── Supplied data
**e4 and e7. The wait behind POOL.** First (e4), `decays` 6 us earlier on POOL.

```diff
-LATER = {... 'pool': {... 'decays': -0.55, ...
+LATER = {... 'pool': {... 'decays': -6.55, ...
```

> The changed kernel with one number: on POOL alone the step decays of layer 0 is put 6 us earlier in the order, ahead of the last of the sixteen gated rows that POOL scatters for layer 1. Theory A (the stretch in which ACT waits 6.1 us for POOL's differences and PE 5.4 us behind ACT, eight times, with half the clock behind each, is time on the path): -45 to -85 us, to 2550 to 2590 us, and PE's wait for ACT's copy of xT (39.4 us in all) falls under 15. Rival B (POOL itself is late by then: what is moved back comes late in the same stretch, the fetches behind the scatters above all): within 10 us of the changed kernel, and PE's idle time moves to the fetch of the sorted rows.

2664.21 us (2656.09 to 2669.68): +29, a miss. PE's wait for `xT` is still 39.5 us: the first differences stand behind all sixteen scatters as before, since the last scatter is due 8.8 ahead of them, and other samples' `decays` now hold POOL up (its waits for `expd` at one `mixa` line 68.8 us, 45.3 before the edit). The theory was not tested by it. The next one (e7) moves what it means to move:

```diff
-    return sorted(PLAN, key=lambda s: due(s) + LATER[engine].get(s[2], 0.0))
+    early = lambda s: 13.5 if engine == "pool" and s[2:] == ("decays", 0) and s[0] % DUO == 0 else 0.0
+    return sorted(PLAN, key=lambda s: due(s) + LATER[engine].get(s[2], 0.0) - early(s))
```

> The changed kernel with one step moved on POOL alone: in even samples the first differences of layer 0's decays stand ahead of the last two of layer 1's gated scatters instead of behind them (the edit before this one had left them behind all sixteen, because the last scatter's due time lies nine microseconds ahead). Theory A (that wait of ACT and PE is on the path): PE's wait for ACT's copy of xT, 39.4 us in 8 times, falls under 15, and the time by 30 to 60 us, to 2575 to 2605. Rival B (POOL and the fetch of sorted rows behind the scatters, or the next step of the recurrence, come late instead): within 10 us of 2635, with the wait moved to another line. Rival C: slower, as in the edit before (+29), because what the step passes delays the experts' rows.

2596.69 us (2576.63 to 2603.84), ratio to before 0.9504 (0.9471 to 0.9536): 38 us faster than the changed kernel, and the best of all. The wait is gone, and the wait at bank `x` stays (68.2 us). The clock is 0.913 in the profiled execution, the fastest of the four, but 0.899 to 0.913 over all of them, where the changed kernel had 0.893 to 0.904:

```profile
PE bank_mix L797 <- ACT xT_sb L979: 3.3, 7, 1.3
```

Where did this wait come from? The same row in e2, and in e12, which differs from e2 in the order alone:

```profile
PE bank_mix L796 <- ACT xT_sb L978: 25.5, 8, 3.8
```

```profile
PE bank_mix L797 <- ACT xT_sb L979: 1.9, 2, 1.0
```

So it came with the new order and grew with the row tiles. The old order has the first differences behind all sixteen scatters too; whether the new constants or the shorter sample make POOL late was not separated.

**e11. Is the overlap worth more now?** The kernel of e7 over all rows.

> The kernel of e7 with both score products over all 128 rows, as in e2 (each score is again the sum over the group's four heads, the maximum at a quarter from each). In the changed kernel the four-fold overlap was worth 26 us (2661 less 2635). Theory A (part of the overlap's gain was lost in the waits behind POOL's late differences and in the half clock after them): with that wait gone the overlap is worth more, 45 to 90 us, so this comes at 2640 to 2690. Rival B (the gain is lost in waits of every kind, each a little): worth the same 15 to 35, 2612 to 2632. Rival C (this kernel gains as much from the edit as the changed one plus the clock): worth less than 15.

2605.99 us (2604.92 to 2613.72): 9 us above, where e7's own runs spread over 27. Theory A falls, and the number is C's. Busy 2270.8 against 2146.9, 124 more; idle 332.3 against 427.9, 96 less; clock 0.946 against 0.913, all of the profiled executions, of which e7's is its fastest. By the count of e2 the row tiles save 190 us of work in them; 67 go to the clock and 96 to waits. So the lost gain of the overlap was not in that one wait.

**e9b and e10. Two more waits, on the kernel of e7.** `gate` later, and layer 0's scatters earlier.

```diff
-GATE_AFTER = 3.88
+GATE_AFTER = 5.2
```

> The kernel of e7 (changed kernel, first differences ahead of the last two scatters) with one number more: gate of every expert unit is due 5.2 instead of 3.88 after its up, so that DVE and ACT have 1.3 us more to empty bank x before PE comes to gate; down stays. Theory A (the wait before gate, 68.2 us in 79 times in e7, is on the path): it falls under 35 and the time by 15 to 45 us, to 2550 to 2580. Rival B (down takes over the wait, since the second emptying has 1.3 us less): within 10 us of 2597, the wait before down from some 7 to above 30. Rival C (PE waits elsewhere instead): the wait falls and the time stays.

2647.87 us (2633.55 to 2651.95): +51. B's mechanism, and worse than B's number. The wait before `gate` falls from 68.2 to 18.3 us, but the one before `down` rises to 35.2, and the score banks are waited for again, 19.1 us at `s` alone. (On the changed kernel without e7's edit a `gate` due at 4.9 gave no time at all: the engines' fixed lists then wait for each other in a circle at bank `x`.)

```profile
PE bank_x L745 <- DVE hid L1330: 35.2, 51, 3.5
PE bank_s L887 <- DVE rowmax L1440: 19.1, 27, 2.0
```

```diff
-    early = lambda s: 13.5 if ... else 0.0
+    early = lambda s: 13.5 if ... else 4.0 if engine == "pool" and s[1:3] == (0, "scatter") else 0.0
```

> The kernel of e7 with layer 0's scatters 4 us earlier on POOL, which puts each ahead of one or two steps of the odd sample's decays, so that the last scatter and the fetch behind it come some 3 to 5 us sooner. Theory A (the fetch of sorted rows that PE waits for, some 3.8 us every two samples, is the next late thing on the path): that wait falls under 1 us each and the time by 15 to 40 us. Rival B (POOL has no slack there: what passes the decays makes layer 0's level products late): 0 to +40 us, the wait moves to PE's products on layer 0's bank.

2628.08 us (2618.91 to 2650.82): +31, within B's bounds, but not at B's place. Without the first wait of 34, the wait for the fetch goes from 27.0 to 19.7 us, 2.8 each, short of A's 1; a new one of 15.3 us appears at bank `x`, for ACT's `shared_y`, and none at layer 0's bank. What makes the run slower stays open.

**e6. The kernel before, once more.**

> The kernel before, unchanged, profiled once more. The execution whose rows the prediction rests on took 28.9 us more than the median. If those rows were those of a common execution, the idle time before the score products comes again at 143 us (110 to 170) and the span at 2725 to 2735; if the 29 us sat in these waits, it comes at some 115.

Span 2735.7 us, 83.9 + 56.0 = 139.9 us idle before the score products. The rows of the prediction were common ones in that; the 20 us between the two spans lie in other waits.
────
Search the entries for the string "return" and collect each line that has it.

#### [Exercise answer]
-    return sorted(PLAN, key=lambda s: due(s) + LATER[engine].get(s[2], 0.0))
+    return sorted(PLAN, key=lambda s: due(s) + LATER[engine].get(s[2], 0.0) - early(s))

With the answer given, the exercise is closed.